### Exercise description
Write down the whole listing below again without changing a word.

### Data provided
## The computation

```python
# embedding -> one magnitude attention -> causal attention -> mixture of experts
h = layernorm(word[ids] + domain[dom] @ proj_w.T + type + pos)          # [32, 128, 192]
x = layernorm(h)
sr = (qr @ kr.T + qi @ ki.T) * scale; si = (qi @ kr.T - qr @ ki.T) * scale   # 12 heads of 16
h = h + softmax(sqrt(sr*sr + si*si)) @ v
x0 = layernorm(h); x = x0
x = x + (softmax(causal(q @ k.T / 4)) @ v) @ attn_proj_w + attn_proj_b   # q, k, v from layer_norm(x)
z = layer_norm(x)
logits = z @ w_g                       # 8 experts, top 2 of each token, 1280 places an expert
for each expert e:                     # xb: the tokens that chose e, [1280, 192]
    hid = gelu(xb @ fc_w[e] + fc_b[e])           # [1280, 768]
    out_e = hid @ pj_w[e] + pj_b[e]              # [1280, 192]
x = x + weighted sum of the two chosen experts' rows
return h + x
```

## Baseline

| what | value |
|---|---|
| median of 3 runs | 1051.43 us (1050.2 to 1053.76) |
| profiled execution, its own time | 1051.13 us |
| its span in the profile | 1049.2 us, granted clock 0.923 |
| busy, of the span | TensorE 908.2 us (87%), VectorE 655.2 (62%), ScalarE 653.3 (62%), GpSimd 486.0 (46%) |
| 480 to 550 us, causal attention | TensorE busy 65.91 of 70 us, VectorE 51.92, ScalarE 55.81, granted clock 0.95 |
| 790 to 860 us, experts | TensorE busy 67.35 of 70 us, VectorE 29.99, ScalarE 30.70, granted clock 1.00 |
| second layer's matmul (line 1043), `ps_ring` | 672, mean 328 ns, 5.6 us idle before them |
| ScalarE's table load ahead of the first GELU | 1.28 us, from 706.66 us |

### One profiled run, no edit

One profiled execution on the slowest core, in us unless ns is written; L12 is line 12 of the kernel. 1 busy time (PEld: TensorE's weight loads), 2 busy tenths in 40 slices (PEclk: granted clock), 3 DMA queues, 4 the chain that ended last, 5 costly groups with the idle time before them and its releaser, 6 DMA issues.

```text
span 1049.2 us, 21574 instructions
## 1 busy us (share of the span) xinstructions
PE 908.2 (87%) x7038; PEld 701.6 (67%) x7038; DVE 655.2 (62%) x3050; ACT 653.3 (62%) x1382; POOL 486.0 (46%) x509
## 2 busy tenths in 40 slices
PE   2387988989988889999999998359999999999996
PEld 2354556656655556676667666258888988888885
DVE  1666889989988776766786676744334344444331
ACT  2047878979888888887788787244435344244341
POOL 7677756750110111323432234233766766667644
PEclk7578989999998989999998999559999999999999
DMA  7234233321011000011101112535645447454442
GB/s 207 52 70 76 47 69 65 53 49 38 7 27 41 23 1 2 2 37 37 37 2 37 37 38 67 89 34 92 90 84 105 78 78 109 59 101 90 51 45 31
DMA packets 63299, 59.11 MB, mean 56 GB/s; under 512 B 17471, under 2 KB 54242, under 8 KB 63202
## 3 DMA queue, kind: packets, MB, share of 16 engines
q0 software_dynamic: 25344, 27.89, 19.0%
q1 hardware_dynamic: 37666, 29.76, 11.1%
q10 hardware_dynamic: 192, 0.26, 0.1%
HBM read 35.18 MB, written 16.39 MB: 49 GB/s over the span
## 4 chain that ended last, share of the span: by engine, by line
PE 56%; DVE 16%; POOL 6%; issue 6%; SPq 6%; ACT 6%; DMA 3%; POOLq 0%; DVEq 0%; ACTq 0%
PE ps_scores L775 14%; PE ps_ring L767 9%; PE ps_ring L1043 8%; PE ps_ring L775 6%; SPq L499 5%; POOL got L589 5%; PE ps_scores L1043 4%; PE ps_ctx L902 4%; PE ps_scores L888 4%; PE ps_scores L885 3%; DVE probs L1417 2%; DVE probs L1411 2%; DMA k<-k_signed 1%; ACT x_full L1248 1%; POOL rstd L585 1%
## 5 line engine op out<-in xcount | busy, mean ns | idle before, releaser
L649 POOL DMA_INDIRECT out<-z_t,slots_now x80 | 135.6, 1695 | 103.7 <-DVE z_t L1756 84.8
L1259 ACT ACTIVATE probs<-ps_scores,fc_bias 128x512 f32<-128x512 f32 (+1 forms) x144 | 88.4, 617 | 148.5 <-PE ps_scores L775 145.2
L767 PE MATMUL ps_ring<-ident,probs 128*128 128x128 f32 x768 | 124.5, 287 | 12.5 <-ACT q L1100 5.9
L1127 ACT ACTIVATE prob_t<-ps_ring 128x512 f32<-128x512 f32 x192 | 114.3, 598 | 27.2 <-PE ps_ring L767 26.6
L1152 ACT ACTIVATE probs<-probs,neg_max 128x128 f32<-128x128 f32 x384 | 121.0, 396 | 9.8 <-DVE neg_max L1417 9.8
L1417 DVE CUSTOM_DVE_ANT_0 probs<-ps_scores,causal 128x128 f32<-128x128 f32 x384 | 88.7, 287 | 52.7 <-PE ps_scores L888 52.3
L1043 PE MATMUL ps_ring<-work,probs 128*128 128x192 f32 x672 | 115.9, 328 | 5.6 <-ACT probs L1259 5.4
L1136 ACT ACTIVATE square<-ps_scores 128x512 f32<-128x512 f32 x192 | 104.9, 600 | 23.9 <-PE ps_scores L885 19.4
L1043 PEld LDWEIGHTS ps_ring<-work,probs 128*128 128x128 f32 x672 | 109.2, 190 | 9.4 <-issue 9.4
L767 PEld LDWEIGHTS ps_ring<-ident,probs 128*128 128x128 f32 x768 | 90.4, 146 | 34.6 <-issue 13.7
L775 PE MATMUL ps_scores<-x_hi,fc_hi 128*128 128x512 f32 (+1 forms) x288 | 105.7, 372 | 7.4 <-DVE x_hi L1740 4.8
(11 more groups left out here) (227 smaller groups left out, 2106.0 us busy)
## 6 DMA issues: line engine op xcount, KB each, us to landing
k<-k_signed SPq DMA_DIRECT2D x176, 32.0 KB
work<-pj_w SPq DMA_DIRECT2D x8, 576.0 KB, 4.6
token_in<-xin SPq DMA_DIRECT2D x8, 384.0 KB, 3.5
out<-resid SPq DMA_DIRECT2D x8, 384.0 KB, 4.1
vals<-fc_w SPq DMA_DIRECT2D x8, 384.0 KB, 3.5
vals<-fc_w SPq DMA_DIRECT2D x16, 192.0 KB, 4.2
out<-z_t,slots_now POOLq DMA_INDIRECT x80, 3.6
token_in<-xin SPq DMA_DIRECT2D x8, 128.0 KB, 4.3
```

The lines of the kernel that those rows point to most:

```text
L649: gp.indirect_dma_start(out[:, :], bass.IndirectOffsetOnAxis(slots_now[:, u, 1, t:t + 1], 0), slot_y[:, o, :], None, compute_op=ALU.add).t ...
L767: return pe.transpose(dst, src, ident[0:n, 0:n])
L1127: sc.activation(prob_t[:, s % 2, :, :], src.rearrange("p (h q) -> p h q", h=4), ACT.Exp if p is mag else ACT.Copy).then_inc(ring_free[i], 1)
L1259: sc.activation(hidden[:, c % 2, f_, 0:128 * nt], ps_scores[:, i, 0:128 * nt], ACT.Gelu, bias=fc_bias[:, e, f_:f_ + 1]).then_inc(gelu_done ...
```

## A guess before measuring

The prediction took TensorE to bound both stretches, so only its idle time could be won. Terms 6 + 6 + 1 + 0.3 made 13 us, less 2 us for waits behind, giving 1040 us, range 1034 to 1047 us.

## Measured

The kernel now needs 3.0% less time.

### Result for this exercise
## The computation

```python
# embedding -> one magnitude attention -> causal attention -> mixture of experts
h = layernorm(word[ids] + domain[dom] @ proj_w.T + type + pos)          # [32, 128, 192]
x = layernorm(h)
sr = (qr @ kr.T + qi @ ki.T) * scale; si = (qi @ kr.T - qr @ ki.T) * scale   # 12 heads of 16
h = h + softmax(sqrt(sr*sr + si*si)) @ v
x0 = layernorm(h); x = x0
x = x + (softmax(causal(q @ k.T / 4)) @ v) @ attn_proj_w + attn_proj_b   # q, k, v from layer_norm(x)
z = layer_norm(x)
logits = z @ w_g                       # 8 experts, top 2 of each token, 1280 places an expert
for each expert e:                     # xb: the tokens that chose e, [1280, 192]
    hid = gelu(xb @ fc_w[e] + fc_b[e])           # [1280, 768]
    out_e = hid @ pj_w[e] + pj_b[e]              # [1280, 192]
x = x + weighted sum of the two chosen experts' rows
return h + x
```

## Baseline

| what | value |
|---|---|
| median of 3 runs | 1051.43 us (1050.2 to 1053.76) |
| profiled execution, its own time | 1051.13 us |
| its span in the profile | 1049.2 us, granted clock 0.923 |
| busy, of the span | TensorE 908.2 us (87%), VectorE 655.2 (62%), ScalarE 653.3 (62%), GpSimd 486.0 (46%) |
| 480 to 550 us, causal attention | TensorE busy 65.91 of 70 us, VectorE 51.92, ScalarE 55.81, granted clock 0.95 |
| 790 to 860 us, experts | TensorE busy 67.35 of 70 us, VectorE 29.99, ScalarE 30.70, granted clock 1.00 |
| second layer's matmul (line 1043), `ps_ring` | 672, mean 328 ns, 5.6 us idle before them |
| ScalarE's table load ahead of the first GELU | 1.28 us, from 706.66 us |

### One profiled run, no edit

One profiled execution on the slowest core, in us unless ns is written; L12 is line 12 of the kernel. 1 busy time (PEld: TensorE's weight loads), 2 busy tenths in 40 slices (PEclk: granted clock), 3 DMA queues, 4 the chain that ended last, 5 costly groups with the idle time before them and its releaser, 6 DMA issues.

```text
span 1049.2 us, 21574 instructions
## 1 busy us (share of the span) xinstructions
PE 908.2 (87%) x7038; PEld 701.6 (67%) x7038; DVE 655.2 (62%) x3050; ACT 653.3 (62%) x1382; POOL 486.0 (46%) x509
## 2 busy tenths in 40 slices
PE   2387988989988889999999998359999999999996
PEld 2354556656655556676667666258888988888885
DVE  1666889989988776766786676744334344444331
ACT  2047878979888888887788787244435344244341
POOL 7677756750110111323432234233766766667644
PEclk7578989999998989999998999559999999999999
DMA  7234233321011000011101112535645447454442
GB/s 207 52 70 76 47 69 65 53 49 38 7 27 41 23 1 2 2 37 37 37 2 37 37 38 67 89 34 92 90 84 105 78 78 109 59 101 90 51 45 31
DMA packets 63299, 59.11 MB, mean 56 GB/s; under 512 B 17471, under 2 KB 54242, under 8 KB 63202
## 3 DMA queue, kind: packets, MB, share of 16 engines
q0 software_dynamic: 25344, 27.89, 19.0%
q1 hardware_dynamic: 37666, 29.76, 11.1%
q10 hardware_dynamic: 192, 0.26, 0.1%
HBM read 35.18 MB, written 16.39 MB: 49 GB/s over the span
## 4 chain that ended last, share of the span: by engine, by line
PE 56%; DVE 16%; POOL 6%; issue 6%; SPq 6%; ACT 6%; DMA 3%; POOLq 0%; DVEq 0%; ACTq 0%
PE ps_scores L775 14%; PE ps_ring L767 9%; PE ps_ring L1043 8%; PE ps_ring L775 6%; SPq L499 5%; POOL got L589 5%; PE ps_scores L1043 4%; PE ps_ctx L902 4%; PE ps_scores L888 4%; PE ps_scores L885 3%; DVE probs L1417 2%; DVE probs L1411 2%; DMA k<-k_signed 1%; ACT x_full L1248 1%; POOL rstd L585 1%
## 5 line engine op out<-in xcount | busy, mean ns | idle before, releaser
L649 POOL DMA_INDIRECT out<-z_t,slots_now x80 | 135.6, 1695 | 103.7 <-DVE z_t L1756 84.8
L1259 ACT ACTIVATE probs<-ps_scores,fc_bias 128x512 f32<-128x512 f32 (+1 forms) x144 | 88.4, 617 | 148.5 <-PE ps_scores L775 145.2
L767 PE MATMUL ps_ring<-ident,probs 128*128 128x128 f32 x768 | 124.5, 287 | 12.5 <-ACT q L1100 5.9
L1127 ACT ACTIVATE prob_t<-ps_ring 128x512 f32<-128x512 f32 x192 | 114.3, 598 | 27.2 <-PE ps_ring L767 26.6
L1152 ACT ACTIVATE probs<-probs,neg_max 128x128 f32<-128x128 f32 x384 | 121.0, 396 | 9.8 <-DVE neg_max L1417 9.8
L1417 DVE CUSTOM_DVE_ANT_0 probs<-ps_scores,causal 128x128 f32<-128x128 f32 x384 | 88.7, 287 | 52.7 <-PE ps_scores L888 52.3
L1043 PE MATMUL ps_ring<-work,probs 128*128 128x192 f32 x672 | 115.9, 328 | 5.6 <-ACT probs L1259 5.4
L1136 ACT ACTIVATE square<-ps_scores 128x512 f32<-128x512 f32 x192 | 104.9, 600 | 23.9 <-PE ps_scores L885 19.4
L1043 PEld LDWEIGHTS ps_ring<-work,probs 128*128 128x128 f32 x672 | 109.2, 190 | 9.4 <-issue 9.4
L767 PEld LDWEIGHTS ps_ring<-ident,probs 128*128 128x128 f32 x768 | 90.4, 146 | 34.6 <-issue 13.7
L775 PE MATMUL ps_scores<-x_hi,fc_hi 128*128 128x512 f32 (+1 forms) x288 | 105.7, 372 | 7.4 <-DVE x_hi L1740 4.8
(11 more groups left out here) (227 smaller groups left out, 2106.0 us busy)
## 6 DMA issues: line engine op xcount, KB each, us to landing
k<-k_signed SPq DMA_DIRECT2D x176, 32.0 KB
work<-pj_w SPq DMA_DIRECT2D x8, 576.0 KB, 4.6
token_in<-xin SPq DMA_DIRECT2D x8, 384.0 KB, 3.5
out<-resid SPq DMA_DIRECT2D x8, 384.0 KB, 4.1
vals<-fc_w SPq DMA_DIRECT2D x8, 384.0 KB, 3.5
vals<-fc_w SPq DMA_DIRECT2D x16, 192.0 KB, 4.2
out<-z_t,slots_now POOLq DMA_INDIRECT x80, 3.6
token_in<-xin SPq DMA_DIRECT2D x8, 128.0 KB, 4.3
```

The lines of the kernel that those rows point to most:

```text
L649: gp.indirect_dma_start(out[:, :], bass.IndirectOffsetOnAxis(slots_now[:, u, 1, t:t + 1], 0), slot_y[:, o, :], None, compute_op=ALU.add).t ...
L767: return pe.transpose(dst, src, ident[0:n, 0:n])
L1127: sc.activation(prob_t[:, s % 2, :, :], src.rearrange("p (h q) -> p h q", h=4), ACT.Exp if p is mag else ACT.Copy).then_inc(ring_free[i], 1)
L1259: sc.activation(hidden[:, c % 2, f_, 0:128 * nt], ps_scores[:, i, 0:128 * nt], ACT.Gelu, bias=fc_bias[:, e, f_:f_ + 1]).then_inc(gelu_done ...
```

## A guess before measuring

The prediction took TensorE to bound both stretches, so only its idle time could be won. Terms 6 + 6 + 1 + 0.3 made 13 us, less 2 us for waits behind, giving 1040 us, range 1034 to 1047 us.

## Measured

The kernel now needs 3.0% less time.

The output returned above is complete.